Parallelizing whole array operations with OpenMP workshare

Sourish_B_ · ‎08-27-2015

Hi all,

I have some Fortran code with a bunch of operations like this:

conv_adv = pu(0:imr-1,1:jmr,1:lmr) - pu(1:imr,1:jmr,1:lmr) + pv(1:imr,1:jmr,1:lmr) - pv(1:imr,2:jmr+1,1:lmr)
am(0:imr,1:jmr,1:lmr) = dtu * pu(0:imr,1:jmr,1:lmr) ! dtu is a scalar

which I'm thinking of speeding up with OpenMP workshare, now that ifort 15.0+ parallelizes some WORKSHARE constructs instead of replacing them with SINGLE. However, according to https://software.intel.com/en-us/articles/openmp-workshare-constructs-now-parallelize-with-intel-fortran-compiler-150 neither of the two operations above would parallelize, because

Of the arrays on the right hand side of 'conv_adv', one of them has a lower bound of 0
In the second example, the lower bound on the left hand side is not 1 but 0

Is this a correct interpretation of "If the lower bound of the left hand side or the array slice lower bound or the array slice stride on the right hand side is not 1, then the statement does not parallelize." according to https://software.intel.com/en-us/articles/openmp-workshare-constructs-now-parallelize-with-intel-fortran-compiler-150, or is my understanding wrong?

Thanks,

Sourish

TimP · ‎08-27-2015

That reference does indicate that omp workshare will not parallelize when the lower bounds don't all match at 1.

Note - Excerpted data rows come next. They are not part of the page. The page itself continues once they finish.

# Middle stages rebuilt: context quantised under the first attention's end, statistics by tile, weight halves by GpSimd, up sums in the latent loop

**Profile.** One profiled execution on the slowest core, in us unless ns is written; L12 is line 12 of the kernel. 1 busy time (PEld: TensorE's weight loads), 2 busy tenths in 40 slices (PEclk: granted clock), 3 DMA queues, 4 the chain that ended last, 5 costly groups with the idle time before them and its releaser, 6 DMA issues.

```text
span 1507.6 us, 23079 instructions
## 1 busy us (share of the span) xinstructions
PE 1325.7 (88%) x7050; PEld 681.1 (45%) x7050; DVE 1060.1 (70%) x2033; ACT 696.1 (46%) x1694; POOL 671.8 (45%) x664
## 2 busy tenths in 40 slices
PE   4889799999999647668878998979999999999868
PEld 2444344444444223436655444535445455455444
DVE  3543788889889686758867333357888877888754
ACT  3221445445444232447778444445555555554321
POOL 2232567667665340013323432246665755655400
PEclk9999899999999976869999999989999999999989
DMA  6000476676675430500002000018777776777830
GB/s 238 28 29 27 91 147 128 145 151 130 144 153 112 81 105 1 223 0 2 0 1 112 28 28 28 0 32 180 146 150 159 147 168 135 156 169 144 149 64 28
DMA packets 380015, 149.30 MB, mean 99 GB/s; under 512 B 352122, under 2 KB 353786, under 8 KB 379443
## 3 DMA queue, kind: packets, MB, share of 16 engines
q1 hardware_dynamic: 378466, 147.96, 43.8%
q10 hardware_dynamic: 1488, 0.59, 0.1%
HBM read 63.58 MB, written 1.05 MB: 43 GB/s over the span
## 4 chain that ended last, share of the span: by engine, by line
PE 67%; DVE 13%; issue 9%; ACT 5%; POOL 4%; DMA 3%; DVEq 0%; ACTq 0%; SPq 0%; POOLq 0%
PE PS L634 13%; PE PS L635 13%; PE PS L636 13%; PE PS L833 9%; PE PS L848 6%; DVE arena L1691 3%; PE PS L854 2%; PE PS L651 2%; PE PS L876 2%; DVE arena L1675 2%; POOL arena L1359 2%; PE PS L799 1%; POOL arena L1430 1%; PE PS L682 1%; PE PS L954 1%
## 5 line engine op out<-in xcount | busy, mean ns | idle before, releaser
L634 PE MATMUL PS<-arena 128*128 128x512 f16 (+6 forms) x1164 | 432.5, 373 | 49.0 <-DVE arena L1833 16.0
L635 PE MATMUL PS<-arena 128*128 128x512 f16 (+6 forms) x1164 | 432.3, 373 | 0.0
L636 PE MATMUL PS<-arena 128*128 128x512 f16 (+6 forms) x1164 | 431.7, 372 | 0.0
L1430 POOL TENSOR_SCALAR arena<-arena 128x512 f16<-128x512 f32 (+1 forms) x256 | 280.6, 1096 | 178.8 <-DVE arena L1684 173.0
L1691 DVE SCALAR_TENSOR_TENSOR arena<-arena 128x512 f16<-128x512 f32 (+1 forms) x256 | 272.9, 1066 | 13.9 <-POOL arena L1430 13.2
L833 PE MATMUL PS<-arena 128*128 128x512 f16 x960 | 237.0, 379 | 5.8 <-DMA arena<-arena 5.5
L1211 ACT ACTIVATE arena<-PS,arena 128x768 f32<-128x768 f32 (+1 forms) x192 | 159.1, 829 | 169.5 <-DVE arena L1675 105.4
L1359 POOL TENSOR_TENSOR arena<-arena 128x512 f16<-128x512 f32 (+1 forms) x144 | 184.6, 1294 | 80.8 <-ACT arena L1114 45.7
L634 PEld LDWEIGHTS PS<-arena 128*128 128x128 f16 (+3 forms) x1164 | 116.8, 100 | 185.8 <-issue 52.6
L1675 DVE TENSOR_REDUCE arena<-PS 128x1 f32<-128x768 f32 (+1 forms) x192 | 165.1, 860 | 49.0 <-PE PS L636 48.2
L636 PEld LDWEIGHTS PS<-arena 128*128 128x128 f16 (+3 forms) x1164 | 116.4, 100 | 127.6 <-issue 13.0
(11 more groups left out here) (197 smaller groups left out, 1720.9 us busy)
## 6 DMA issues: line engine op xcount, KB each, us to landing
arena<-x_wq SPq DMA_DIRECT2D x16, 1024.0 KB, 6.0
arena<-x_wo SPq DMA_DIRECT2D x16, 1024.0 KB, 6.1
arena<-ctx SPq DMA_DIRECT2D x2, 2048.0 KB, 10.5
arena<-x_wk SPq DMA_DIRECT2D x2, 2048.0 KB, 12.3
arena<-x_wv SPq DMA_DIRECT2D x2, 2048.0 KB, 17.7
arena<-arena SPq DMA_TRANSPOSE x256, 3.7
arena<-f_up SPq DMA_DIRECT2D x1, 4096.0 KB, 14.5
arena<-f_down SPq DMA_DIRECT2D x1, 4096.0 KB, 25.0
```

A further problem is that you're asking the compiler to figure out over which subscript to parallelize. OpenMP tends to need unambiguous specification. You could use an outer omp do over the 2nd subscript and inner array assignments.

jimdempseyatthecove · ‎08-27-2015

Something like:

!$omp parallel do
do l=1,lmr
  conv_adv(0:imr-1,1:jmr,l) = pu(0:imr-1,1:jmr,l) - pu(1:imr,1:jmr,l) + pv(1:imr,1:jmr,l) - pv(1:imr,2:jmr+1,l)
  am(0:imr,1:jmr,l) = dtu * pu(0:imr,1:jmr,l) ! dtu is a scalar
end do

.or.

!$omp parallel do collapse(2)
do j=1,jmr
  do l=1,lmr
    conv_adv(0:imr-1,j,l) = pu(0:imr-1,j,l) - pu(1:imr,j,l) + pv(1:imr,j,l) - pv(1:imr,j+1,l)
  am(0:imr,j,l) = dtu * pu(0:imr,j,l) ! dtu is a scalar
end do

Jim Dempsey